Recorded Memories
Doreen Thomas
Interview. June 2000.
The Argee straight from school in 1945:
'I'm
not blowing me own trumpet, I was a good machinist'
'We used to get penalty points if you were late... have a system...
prize for good time keeping and good work'
Doreen remarked that if an employee was late you were given penalty points and they had a system whereby every year one girl was presented with a prize for good time
keeping and good work. One year when she was about 16 she was persuaded by her mum to attend an Argee ‘do’ down Barwell and to her surprise she was presented with the
good time keeping and good work prize by Mr Gildersgame.
Doreen commented on the fact that she was lucky, ‘I could always pick up work and get quite quick at it and
do it quite well. I used to do all the samples. 'I must have been good’.
We are looking at photos of the Argee and Doreen is describing the layout of the factory – upstairs was a room full of machines, flatlock, overlock, and post machines
which were placed on the corners of the benches. Downstairs the packers pressed the completed garments before packing.
She then describes the overlocking and flatlocking.
She does mention that working on black material was difficult.
While looking at the various photos she mentions that when she first got married they rented a house on
Gees Row, a small terrace just a couple of minutes walk from the factory.

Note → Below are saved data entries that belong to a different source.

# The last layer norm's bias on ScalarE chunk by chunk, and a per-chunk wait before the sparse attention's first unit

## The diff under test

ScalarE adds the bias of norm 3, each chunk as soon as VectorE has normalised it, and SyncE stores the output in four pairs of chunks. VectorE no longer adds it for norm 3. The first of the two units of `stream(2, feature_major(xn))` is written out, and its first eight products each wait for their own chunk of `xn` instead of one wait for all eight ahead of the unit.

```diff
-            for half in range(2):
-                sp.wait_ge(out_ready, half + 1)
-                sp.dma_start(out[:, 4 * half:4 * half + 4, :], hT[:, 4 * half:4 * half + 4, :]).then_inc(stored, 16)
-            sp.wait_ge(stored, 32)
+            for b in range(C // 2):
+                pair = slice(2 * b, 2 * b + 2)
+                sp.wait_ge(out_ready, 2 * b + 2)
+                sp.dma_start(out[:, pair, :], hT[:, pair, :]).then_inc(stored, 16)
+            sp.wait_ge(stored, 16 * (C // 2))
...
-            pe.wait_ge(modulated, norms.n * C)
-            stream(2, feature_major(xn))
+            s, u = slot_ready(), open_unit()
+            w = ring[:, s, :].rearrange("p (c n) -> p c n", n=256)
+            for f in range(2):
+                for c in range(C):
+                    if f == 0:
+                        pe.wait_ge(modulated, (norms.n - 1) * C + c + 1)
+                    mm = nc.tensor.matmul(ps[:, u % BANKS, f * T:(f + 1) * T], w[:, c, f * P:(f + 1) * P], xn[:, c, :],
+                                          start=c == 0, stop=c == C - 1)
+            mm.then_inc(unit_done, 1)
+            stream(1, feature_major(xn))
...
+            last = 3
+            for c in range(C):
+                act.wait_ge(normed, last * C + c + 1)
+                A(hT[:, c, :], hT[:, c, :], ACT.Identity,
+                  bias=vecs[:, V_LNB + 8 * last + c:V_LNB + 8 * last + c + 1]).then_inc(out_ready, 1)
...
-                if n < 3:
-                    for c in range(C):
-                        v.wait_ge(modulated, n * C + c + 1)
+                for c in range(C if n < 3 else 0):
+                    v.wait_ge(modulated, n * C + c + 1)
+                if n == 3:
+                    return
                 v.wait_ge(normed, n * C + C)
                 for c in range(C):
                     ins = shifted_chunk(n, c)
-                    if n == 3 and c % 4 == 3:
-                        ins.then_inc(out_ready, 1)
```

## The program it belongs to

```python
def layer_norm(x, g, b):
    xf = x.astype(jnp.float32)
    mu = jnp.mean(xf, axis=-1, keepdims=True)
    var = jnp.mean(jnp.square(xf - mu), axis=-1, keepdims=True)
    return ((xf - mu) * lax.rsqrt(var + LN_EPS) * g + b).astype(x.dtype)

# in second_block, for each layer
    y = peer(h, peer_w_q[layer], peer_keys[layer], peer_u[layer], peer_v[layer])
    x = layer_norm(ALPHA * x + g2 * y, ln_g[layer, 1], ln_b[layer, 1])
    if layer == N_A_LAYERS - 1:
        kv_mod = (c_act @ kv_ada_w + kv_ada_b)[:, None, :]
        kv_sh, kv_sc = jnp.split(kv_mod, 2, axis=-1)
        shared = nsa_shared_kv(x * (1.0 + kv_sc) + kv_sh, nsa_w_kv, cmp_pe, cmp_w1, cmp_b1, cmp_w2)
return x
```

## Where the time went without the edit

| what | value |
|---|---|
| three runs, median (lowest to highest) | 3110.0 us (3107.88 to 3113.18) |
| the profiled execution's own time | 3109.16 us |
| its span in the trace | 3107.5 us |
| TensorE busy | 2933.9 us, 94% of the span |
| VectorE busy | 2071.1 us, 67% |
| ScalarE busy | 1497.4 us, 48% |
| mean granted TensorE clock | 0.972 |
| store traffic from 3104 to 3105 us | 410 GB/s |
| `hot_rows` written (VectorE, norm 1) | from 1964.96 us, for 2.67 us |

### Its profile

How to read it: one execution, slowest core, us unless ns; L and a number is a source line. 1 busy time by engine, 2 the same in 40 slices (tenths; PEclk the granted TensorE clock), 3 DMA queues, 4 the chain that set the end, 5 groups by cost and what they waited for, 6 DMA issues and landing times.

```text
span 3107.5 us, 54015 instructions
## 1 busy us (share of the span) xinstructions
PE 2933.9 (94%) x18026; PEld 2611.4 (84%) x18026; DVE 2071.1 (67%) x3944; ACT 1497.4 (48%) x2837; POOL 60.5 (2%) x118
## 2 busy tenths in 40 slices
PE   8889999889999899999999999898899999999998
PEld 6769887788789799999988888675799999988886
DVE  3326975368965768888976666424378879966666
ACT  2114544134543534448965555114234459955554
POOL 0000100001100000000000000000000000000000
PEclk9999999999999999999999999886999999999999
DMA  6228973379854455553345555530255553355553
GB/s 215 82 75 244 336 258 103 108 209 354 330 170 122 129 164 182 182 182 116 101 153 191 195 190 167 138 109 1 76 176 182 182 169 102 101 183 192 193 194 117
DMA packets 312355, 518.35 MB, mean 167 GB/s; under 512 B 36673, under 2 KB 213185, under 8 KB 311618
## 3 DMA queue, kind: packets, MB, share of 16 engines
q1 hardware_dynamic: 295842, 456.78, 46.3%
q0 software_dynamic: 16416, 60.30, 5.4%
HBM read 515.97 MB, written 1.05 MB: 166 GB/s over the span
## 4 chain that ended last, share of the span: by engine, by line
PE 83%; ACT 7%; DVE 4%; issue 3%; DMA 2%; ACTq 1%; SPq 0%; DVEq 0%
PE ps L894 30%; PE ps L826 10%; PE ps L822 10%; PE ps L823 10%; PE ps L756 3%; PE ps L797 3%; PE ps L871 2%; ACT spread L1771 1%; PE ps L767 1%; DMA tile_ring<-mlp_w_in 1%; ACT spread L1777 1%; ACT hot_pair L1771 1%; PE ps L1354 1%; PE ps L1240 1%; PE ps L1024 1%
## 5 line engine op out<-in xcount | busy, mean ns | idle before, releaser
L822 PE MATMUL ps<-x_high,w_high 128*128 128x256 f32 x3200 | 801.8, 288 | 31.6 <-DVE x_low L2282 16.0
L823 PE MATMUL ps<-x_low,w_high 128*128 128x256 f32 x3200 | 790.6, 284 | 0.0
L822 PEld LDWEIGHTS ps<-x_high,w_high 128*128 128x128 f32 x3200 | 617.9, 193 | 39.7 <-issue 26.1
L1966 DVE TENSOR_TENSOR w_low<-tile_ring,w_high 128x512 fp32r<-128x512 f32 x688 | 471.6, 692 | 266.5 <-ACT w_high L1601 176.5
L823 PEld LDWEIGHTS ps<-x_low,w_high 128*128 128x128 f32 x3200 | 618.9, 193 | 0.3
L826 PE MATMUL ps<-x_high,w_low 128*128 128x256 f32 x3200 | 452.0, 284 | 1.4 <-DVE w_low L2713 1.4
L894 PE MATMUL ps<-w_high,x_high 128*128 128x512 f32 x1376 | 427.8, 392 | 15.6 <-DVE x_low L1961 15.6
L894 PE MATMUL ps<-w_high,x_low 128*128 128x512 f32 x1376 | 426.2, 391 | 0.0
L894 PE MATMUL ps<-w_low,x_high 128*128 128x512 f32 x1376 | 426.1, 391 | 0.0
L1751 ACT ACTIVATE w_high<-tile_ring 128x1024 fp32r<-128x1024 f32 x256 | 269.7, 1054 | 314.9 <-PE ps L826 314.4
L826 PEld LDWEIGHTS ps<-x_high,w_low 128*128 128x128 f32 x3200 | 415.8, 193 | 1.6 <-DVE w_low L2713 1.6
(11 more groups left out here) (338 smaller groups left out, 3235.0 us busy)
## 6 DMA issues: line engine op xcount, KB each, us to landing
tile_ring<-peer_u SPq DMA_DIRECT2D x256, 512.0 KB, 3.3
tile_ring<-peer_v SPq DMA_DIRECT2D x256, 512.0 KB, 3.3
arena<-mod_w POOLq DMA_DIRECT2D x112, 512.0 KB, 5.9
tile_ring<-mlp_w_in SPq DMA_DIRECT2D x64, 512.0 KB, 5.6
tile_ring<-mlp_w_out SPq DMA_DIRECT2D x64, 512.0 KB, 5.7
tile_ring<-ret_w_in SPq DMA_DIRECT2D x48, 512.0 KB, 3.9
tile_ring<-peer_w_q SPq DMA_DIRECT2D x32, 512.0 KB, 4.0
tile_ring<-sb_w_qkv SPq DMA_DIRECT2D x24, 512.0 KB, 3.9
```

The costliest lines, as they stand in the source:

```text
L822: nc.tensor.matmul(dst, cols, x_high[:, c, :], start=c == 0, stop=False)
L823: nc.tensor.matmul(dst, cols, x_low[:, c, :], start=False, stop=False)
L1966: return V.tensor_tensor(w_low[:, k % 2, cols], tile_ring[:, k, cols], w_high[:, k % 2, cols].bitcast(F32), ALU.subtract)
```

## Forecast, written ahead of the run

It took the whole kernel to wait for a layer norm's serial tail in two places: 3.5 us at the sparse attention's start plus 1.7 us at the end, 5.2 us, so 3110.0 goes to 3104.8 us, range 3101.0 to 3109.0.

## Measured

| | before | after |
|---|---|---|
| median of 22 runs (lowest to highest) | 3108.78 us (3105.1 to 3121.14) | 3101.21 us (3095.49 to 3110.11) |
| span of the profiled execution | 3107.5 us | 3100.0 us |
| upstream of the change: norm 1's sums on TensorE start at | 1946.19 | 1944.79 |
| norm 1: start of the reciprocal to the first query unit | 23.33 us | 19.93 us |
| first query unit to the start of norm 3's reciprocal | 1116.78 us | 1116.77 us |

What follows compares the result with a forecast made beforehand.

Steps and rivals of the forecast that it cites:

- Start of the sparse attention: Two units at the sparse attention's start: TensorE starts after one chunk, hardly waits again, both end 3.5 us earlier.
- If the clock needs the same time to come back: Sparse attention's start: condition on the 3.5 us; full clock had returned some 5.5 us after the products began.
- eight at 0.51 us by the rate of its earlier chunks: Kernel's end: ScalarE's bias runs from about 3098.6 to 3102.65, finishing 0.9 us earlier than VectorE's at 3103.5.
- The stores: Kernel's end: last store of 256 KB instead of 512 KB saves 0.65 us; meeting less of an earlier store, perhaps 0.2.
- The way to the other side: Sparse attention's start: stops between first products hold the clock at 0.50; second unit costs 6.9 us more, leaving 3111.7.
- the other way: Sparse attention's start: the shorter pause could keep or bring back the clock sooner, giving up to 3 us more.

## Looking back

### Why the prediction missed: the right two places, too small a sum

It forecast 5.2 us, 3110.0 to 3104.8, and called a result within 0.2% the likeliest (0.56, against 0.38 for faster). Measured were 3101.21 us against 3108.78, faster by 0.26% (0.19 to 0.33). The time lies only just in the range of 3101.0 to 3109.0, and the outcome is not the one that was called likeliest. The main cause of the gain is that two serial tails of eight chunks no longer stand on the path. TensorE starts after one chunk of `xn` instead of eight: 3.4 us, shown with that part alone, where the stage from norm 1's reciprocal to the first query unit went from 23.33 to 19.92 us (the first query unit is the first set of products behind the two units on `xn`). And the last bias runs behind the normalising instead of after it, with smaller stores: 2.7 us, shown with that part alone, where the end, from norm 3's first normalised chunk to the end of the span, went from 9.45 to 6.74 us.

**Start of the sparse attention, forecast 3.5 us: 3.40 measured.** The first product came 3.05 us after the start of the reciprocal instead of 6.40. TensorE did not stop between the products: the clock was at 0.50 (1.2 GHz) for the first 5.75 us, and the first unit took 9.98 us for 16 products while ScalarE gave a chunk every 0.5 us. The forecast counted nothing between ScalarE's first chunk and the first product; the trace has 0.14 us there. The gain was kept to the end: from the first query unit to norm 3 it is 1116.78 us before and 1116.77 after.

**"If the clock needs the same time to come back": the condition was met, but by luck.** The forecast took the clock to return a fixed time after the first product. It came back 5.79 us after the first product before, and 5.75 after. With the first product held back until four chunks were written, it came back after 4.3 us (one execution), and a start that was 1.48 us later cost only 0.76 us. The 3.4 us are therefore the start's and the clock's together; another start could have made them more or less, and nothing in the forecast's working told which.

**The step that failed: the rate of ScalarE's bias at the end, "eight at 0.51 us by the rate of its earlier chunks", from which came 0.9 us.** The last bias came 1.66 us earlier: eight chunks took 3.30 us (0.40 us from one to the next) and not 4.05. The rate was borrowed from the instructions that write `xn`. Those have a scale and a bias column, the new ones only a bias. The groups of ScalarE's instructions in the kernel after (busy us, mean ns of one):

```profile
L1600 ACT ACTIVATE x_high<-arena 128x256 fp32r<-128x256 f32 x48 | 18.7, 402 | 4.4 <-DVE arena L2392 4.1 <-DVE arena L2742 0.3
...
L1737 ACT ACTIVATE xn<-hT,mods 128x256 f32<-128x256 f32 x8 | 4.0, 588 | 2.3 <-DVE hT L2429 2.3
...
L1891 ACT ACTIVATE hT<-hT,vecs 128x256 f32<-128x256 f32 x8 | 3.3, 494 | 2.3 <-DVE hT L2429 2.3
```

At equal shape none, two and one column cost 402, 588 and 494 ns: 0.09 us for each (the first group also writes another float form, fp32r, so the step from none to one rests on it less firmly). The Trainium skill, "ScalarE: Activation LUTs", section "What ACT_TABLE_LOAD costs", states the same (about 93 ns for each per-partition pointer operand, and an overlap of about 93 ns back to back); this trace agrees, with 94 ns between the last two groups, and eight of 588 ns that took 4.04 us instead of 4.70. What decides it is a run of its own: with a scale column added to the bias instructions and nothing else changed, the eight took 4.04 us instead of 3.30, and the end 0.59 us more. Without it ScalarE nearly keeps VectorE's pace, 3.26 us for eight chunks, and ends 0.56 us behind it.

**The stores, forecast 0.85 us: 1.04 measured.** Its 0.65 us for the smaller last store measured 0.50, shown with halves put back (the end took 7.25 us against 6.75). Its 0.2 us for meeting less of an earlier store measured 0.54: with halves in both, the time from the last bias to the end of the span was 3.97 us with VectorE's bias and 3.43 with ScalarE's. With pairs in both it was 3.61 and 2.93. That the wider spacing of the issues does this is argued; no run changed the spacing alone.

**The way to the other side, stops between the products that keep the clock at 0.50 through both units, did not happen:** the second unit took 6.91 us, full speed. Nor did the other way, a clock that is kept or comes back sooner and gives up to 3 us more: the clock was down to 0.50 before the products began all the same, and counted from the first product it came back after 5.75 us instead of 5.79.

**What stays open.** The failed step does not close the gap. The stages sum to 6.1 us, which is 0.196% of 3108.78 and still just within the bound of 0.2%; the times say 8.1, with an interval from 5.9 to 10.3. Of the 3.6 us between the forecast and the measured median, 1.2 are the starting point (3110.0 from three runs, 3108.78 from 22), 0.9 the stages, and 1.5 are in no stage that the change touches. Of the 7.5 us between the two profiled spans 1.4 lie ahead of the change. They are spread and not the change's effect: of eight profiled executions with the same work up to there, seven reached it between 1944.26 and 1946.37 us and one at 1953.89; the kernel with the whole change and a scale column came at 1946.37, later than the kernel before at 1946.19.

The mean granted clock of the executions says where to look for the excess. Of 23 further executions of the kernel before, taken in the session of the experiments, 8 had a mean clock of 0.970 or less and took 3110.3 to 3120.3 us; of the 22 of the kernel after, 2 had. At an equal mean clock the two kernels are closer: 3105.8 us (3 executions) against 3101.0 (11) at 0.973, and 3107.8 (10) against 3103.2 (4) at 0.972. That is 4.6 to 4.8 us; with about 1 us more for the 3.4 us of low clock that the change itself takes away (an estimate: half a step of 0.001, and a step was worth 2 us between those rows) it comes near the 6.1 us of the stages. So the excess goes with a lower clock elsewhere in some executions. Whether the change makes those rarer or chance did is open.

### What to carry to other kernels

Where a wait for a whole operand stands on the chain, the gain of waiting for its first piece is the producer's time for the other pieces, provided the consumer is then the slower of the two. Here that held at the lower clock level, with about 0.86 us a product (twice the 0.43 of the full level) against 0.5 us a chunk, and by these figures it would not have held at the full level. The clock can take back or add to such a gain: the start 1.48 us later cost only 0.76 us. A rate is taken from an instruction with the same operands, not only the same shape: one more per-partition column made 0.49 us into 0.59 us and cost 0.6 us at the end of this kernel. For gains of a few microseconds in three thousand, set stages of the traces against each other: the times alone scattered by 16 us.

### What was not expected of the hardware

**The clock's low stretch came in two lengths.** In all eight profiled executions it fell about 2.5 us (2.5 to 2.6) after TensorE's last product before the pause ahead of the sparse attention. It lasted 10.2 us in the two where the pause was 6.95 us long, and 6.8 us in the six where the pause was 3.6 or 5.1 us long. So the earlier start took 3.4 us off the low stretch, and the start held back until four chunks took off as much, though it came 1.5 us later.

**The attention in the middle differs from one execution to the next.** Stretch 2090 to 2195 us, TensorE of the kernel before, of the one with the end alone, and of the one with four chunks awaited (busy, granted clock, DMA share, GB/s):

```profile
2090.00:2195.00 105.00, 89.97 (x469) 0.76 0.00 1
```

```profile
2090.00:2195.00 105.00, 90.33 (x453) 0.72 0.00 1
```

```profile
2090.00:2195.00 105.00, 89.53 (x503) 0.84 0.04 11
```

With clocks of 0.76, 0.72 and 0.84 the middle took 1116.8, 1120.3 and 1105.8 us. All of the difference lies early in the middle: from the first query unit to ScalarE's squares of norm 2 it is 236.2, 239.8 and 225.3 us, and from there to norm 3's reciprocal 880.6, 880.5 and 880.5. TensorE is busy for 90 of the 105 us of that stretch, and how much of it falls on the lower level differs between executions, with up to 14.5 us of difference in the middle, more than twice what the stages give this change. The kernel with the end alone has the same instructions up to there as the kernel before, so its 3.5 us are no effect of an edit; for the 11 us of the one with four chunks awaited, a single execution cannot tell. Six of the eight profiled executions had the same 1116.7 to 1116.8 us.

While working at the factory they had a scheme whereby everyone paid about 6d [2½p] a week and one of the girls was chosen to buy a record. They always had a collection when
someone got married.
She remembers Mr Gildersgame as being a ‘really good boss’. There was no union at The Argee but when she worked at Toons she did belong to the union
also mentioning that they never went on short time at The Argee but they did have days off at Toons
Doreen remembers how Earl Shilton and Barwell used to share films. The picture house was just off Station Road, (where Bethel Nursing Home now stands) and there also used
to be a roller skating rink. The picture house in Barwell was situated opposite the old chapel on Shilton Road in what was Faulkes’s electrical shop (now closed).
At ‘Harry’s’ the seats cost 3d, 6d, 9d, 1s and 1s.9d, [1p, 2½p, 4p, 5p, & 10p] the back two rows had twin seats.
The picture house had a tin roof and when it rained ’it was that noisy you
couldn’t hear the film’. If there was a lot of noise someone we called ‘Shadow’ would come round and say, ’I know who the troublemakers are’.
Doreen went dancing with her friends on a Saturday night - Earl Shilton Working Men’s Club, The George and sometimes a busload would go to Coalville. She remembers
Englebert Humperdink performing at Earl Shilton Working Men’s Club before he changed his name and became famous.
They went to the cinema in Hinckley on a Sunday
evening – the favourite cinema was The Odeon, where the Nationwide Building Society stands today. The cinema had a big foyer with photos of the stars and two staircases.
To sit on the balcony cost 2s. 3d [11p].
Doreen went into Leicester with her mum every Saturday and every month her mum would buy her a new dress from C&A. When she first started work she ‘tipped-up’ her wages
to her mother who would give her, ‘so much back’ but once she went on her ‘own time’ she paid board and lodge.
She got married in 1950 and they rented a house in Gees Row,
bought a plot of land and built a bungalow which they moved into with their two sons in 1960.